CRUIKSHANK, George (The Present state of France Exemplified.) [London, Thomas Jonathan Wooler, 1815]

Image: 156 x 264mm; Sheet: 169 2 273mm. Hand-coloured etching; sligthly stained

Louis XVIII is enthroned on a platform located on the points of bayonets resting on the bodies of dead soldiers. The throne is made of weapons. The king is accompanied by Talleyrand, Fouché and a sitting friar. The smiling Fouché showing to the king a paper entitled: „Restrictions on the Press“. The allied soldiers at left paying the French crowd to cry out for Louis XVIII. On the right the execution of Michael Ney is shown.

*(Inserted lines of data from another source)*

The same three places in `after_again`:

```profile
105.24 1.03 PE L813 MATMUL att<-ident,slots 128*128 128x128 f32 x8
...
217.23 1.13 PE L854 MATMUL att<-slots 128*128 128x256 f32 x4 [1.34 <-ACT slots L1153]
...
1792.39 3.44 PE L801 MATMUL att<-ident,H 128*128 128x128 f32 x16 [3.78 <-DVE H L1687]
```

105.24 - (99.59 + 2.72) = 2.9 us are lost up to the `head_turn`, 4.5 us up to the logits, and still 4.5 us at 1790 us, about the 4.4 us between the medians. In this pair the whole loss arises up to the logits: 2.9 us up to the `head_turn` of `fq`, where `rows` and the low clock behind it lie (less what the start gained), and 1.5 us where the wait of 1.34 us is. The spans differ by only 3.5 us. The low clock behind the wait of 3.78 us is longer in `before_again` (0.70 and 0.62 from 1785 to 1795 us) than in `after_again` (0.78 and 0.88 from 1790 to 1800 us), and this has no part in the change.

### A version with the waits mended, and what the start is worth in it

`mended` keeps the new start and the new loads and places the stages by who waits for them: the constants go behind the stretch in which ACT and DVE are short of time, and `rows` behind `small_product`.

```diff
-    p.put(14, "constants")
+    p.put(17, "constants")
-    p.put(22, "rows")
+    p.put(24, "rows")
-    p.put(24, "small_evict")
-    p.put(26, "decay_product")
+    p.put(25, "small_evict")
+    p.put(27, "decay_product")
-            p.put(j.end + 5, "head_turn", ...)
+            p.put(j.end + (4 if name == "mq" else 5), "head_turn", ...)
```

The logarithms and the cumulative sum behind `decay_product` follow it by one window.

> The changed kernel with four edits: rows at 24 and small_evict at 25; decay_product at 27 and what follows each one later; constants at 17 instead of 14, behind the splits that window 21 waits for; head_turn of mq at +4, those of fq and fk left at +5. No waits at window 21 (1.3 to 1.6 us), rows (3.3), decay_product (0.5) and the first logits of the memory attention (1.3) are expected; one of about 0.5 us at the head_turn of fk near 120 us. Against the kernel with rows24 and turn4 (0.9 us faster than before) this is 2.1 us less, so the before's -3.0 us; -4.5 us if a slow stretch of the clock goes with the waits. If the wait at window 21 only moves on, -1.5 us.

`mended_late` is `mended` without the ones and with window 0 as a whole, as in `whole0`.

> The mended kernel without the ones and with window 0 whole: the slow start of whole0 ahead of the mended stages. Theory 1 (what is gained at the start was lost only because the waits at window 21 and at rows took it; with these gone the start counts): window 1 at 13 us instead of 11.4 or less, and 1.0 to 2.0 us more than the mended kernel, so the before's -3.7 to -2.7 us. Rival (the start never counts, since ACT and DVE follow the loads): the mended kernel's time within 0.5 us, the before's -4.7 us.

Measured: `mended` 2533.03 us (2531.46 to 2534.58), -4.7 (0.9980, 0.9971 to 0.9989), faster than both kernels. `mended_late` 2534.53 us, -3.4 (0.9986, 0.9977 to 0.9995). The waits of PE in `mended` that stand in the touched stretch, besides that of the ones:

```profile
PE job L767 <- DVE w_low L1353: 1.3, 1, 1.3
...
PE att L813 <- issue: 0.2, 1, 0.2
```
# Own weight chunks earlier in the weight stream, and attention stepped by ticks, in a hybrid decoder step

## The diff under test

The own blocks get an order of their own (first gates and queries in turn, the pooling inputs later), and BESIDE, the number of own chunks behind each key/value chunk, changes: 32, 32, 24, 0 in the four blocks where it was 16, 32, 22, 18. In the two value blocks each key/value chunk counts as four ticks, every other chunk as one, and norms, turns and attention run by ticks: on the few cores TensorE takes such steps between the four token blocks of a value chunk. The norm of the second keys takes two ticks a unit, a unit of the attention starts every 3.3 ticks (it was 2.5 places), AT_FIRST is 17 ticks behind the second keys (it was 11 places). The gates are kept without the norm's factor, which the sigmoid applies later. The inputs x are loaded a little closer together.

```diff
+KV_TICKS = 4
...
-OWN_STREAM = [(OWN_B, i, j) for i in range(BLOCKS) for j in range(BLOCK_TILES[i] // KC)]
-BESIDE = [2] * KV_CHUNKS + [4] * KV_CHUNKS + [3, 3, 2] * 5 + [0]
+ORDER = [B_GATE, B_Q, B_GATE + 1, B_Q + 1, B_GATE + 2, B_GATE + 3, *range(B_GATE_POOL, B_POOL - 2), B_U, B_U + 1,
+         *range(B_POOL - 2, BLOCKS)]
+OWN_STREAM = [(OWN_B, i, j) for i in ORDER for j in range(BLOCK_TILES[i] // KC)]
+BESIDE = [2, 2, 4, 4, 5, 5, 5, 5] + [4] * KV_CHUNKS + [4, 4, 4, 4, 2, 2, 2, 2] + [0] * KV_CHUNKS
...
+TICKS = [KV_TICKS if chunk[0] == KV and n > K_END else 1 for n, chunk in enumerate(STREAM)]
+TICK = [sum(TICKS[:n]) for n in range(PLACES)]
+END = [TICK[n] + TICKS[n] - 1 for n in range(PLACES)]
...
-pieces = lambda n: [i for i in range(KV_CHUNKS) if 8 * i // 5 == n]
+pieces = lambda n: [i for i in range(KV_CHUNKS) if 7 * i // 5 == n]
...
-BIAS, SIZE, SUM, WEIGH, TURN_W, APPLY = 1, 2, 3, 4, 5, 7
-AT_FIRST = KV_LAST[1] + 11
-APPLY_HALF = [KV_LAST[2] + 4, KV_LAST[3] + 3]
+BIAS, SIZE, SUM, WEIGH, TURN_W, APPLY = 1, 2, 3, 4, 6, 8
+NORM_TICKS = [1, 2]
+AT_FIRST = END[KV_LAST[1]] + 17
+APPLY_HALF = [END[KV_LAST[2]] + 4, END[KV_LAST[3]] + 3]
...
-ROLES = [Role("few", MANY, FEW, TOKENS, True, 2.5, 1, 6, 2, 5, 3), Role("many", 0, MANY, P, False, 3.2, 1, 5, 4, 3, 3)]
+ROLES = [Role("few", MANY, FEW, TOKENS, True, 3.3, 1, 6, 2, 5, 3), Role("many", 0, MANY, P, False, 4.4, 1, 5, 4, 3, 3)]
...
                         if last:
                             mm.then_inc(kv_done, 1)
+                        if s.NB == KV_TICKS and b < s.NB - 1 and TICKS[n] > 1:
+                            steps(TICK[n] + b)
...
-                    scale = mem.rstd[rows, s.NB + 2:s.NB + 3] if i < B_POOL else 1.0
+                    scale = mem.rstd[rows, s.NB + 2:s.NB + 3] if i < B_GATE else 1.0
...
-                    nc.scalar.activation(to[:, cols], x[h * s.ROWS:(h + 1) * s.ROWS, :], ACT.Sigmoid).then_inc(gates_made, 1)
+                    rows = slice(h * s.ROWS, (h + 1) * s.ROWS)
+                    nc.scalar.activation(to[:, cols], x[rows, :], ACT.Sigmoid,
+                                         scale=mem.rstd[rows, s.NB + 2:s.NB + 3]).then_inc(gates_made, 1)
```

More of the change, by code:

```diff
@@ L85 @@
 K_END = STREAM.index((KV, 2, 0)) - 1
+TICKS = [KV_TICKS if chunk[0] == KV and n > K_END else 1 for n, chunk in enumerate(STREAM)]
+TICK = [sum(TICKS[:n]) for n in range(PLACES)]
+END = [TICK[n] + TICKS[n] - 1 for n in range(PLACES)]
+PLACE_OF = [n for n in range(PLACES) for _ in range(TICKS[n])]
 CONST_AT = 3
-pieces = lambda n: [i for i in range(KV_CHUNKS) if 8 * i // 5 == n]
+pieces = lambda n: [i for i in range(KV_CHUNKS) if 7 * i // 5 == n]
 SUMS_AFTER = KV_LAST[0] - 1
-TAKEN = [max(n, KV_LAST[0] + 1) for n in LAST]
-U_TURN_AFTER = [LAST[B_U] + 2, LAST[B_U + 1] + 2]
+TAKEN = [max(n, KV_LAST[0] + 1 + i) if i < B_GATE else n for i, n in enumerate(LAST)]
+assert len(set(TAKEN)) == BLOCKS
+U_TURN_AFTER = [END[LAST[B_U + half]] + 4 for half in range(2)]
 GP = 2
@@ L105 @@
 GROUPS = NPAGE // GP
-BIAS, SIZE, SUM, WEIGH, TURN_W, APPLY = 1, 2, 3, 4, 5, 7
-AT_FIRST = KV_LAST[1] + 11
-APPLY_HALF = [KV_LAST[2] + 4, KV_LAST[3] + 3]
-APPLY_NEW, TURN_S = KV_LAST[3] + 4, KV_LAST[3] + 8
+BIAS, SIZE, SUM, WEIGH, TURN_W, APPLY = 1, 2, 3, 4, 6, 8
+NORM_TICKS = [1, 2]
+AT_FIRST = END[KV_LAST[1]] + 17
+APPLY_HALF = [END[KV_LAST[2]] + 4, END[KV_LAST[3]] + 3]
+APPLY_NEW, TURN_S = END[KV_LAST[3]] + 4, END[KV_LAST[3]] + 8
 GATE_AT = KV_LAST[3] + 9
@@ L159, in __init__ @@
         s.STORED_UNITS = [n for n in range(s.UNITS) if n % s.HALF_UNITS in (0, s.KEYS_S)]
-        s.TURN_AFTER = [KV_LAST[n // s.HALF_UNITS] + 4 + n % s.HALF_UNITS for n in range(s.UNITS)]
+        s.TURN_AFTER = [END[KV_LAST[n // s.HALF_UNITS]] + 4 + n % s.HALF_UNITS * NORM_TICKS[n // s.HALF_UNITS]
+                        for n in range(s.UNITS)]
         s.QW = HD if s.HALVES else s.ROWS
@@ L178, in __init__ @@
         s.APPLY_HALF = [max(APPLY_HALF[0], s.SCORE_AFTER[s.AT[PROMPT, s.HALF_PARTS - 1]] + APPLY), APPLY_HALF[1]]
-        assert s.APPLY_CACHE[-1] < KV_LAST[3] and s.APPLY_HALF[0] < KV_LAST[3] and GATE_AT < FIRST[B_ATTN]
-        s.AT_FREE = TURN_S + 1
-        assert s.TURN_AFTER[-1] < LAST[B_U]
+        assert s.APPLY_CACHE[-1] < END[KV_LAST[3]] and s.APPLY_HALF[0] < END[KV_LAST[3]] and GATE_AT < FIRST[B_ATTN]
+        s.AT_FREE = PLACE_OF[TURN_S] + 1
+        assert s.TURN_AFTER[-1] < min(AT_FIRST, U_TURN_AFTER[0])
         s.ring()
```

„The text, in Old Testament phraseology, relates (mendaciously) the return of Napoleon, his defeat, and the restoration of Louis XVIII. Among Napoleon’s crimes in the eyes of the Allies are that he had ‚liberated the Negro‘ and given liberty to the Press. The Allies pay the French one sou a day to ‚cry out for Louis‘, ‚And all those that would not cry out for the King, they put to death‘. … The bitterness of the satire is characteristic of the ‚outburst of sedition and blasphemy‘ in the Press, 1815-17, and of the unstamped Press of 1815-32, in which Wooler took a prominent part.“ (M. Dorothy George, ‚Catalogue of Political and Personal Satires in the British Museum‘, IX, 1949) – Originally heading a printed broadside.